# What you should do:
Return each line of the listing that has the word "with" in it.

# Data for this exercise:
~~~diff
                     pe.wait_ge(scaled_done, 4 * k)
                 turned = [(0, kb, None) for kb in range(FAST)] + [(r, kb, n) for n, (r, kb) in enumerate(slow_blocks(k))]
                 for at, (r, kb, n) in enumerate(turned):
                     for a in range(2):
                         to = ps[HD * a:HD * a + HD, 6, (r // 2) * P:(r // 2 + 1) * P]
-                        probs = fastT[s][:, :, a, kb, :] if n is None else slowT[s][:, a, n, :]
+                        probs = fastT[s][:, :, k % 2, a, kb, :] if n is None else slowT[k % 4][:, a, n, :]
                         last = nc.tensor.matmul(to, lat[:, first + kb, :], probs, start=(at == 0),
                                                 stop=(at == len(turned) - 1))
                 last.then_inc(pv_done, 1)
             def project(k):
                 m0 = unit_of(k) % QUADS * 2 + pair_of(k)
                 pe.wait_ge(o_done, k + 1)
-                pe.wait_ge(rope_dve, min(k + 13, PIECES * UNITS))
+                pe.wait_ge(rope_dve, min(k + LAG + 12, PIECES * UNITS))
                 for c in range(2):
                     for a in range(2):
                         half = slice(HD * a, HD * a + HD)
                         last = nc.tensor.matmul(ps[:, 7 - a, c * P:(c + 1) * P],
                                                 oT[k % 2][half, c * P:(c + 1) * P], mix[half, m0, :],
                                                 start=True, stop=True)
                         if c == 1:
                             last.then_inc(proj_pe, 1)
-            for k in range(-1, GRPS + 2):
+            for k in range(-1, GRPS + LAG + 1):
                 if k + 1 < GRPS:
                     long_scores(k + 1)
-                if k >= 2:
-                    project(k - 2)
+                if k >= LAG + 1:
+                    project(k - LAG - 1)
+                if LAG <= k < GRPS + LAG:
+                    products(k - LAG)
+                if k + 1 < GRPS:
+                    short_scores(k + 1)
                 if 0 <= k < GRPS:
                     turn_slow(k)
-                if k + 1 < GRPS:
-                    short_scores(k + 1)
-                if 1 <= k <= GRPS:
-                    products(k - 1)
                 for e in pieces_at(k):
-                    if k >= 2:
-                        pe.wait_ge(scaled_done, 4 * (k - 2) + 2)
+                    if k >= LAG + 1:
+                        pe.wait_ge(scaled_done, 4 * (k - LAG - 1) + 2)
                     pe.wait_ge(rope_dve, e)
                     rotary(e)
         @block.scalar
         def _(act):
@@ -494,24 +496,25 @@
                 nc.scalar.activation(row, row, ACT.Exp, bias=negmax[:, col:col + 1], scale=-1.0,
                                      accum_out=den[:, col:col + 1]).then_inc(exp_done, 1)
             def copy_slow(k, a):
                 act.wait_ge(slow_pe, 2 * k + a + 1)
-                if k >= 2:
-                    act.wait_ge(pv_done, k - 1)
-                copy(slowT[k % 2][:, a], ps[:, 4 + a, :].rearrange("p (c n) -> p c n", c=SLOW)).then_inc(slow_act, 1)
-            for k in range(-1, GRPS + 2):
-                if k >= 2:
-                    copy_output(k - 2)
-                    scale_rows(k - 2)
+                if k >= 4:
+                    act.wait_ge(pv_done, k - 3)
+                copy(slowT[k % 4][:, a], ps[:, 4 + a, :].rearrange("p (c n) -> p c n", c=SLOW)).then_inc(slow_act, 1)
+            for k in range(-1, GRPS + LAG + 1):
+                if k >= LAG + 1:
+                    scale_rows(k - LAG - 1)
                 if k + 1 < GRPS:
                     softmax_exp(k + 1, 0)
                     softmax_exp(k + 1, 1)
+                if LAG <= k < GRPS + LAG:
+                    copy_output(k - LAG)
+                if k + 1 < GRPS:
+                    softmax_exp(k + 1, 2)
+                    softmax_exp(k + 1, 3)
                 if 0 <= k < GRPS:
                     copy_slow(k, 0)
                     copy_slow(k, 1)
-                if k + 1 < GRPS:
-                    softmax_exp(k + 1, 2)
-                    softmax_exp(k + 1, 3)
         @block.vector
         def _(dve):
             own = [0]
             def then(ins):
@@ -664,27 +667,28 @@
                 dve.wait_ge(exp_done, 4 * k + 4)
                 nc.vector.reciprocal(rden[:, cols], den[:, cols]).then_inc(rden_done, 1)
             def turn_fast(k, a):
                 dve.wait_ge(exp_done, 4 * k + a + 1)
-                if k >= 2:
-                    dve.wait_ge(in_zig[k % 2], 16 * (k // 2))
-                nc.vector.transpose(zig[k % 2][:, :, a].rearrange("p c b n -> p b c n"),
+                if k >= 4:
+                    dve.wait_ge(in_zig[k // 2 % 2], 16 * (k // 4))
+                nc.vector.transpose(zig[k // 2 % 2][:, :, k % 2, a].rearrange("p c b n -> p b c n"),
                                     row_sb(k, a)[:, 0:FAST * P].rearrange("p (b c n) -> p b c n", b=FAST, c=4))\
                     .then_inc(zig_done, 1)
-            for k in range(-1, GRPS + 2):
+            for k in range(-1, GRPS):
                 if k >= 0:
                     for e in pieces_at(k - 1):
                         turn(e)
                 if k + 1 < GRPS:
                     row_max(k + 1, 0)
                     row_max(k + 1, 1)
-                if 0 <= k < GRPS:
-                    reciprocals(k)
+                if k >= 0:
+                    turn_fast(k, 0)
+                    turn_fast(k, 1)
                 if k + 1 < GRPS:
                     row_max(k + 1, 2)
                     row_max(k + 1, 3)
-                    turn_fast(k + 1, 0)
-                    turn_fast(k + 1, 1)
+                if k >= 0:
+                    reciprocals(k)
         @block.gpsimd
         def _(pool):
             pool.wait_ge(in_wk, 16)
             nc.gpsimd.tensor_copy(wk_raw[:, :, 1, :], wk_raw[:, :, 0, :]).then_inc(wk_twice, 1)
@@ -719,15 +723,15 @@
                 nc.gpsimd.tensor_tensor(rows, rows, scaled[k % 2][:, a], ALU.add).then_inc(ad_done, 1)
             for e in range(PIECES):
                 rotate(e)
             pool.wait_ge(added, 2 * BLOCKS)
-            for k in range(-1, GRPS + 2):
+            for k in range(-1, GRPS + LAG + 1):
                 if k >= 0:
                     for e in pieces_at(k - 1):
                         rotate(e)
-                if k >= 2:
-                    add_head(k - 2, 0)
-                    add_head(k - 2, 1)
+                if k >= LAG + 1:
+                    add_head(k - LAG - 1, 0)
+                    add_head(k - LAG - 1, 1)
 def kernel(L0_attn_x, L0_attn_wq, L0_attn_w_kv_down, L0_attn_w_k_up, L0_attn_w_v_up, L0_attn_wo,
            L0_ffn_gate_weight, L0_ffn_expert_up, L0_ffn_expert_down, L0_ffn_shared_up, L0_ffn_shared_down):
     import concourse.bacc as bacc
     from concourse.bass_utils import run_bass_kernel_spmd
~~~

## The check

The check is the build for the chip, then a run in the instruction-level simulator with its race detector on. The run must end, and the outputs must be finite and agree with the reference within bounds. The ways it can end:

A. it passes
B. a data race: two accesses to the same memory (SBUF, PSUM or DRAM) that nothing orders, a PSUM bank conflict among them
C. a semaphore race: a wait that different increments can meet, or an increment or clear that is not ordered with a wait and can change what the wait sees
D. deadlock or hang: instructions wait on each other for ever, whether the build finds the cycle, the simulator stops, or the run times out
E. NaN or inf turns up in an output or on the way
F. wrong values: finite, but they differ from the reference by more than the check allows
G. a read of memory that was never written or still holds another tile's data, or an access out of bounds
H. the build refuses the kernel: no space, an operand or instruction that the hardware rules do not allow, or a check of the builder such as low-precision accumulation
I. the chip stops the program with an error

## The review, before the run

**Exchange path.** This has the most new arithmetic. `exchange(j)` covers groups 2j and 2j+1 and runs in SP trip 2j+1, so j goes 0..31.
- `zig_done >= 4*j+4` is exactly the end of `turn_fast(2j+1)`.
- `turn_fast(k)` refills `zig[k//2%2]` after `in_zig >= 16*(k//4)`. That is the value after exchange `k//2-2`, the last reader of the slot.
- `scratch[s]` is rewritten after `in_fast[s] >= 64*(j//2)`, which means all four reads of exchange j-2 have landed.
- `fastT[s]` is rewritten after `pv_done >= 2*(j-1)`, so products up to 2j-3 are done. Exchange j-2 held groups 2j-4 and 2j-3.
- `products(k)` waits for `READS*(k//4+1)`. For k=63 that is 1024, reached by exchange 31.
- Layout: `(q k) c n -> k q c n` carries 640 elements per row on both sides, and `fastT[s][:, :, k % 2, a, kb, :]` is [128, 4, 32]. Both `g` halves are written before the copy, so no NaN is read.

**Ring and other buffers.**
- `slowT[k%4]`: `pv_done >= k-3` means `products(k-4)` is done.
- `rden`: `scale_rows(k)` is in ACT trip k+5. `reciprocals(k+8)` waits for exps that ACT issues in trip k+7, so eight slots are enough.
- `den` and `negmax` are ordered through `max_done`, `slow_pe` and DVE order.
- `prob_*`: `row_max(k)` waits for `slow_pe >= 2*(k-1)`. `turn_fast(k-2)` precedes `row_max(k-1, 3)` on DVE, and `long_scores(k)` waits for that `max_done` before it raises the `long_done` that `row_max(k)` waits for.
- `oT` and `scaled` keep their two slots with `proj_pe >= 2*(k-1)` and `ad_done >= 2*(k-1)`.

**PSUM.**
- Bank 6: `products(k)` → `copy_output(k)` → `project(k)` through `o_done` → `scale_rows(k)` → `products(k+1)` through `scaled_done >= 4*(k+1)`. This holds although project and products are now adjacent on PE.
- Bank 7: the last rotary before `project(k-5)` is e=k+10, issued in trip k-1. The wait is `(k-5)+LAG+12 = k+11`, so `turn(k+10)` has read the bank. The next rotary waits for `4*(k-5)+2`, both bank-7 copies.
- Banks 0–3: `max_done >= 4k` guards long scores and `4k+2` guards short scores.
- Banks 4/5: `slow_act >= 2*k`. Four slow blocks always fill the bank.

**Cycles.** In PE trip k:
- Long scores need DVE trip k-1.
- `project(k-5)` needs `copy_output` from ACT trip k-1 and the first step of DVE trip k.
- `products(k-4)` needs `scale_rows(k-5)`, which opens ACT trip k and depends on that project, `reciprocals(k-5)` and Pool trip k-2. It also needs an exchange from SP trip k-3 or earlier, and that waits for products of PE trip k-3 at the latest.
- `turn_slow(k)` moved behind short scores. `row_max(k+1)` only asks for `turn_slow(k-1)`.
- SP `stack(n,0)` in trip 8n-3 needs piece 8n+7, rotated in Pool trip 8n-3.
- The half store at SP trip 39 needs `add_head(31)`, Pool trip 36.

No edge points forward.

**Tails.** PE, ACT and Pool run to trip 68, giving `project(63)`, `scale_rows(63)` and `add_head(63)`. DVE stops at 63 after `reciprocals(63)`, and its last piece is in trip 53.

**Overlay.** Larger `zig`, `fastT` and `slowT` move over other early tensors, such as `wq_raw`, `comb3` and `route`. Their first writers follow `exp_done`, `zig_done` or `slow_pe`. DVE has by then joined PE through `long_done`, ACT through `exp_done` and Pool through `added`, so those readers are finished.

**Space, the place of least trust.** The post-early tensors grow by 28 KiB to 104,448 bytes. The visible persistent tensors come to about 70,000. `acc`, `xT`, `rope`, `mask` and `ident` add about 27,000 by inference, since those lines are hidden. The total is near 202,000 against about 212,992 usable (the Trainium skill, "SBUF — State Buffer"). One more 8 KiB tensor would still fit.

# Written solution:
The check is the build for the chip, then a run in the instruction-level simulator with its race detector on. The run must end, and the outputs must be finite and agree with the reference within bounds. The ways it can end:
C. a semaphore race: a wait that different increments can meet, or an increment or clear that is not ordered with a wait and can change what the wait sees
I. the chip stops the program with an error
- `oT` and `scaled` keep their two slots with `proj_pe >= 2*(k-1)` and `ad_done >= 2*(k-1)`.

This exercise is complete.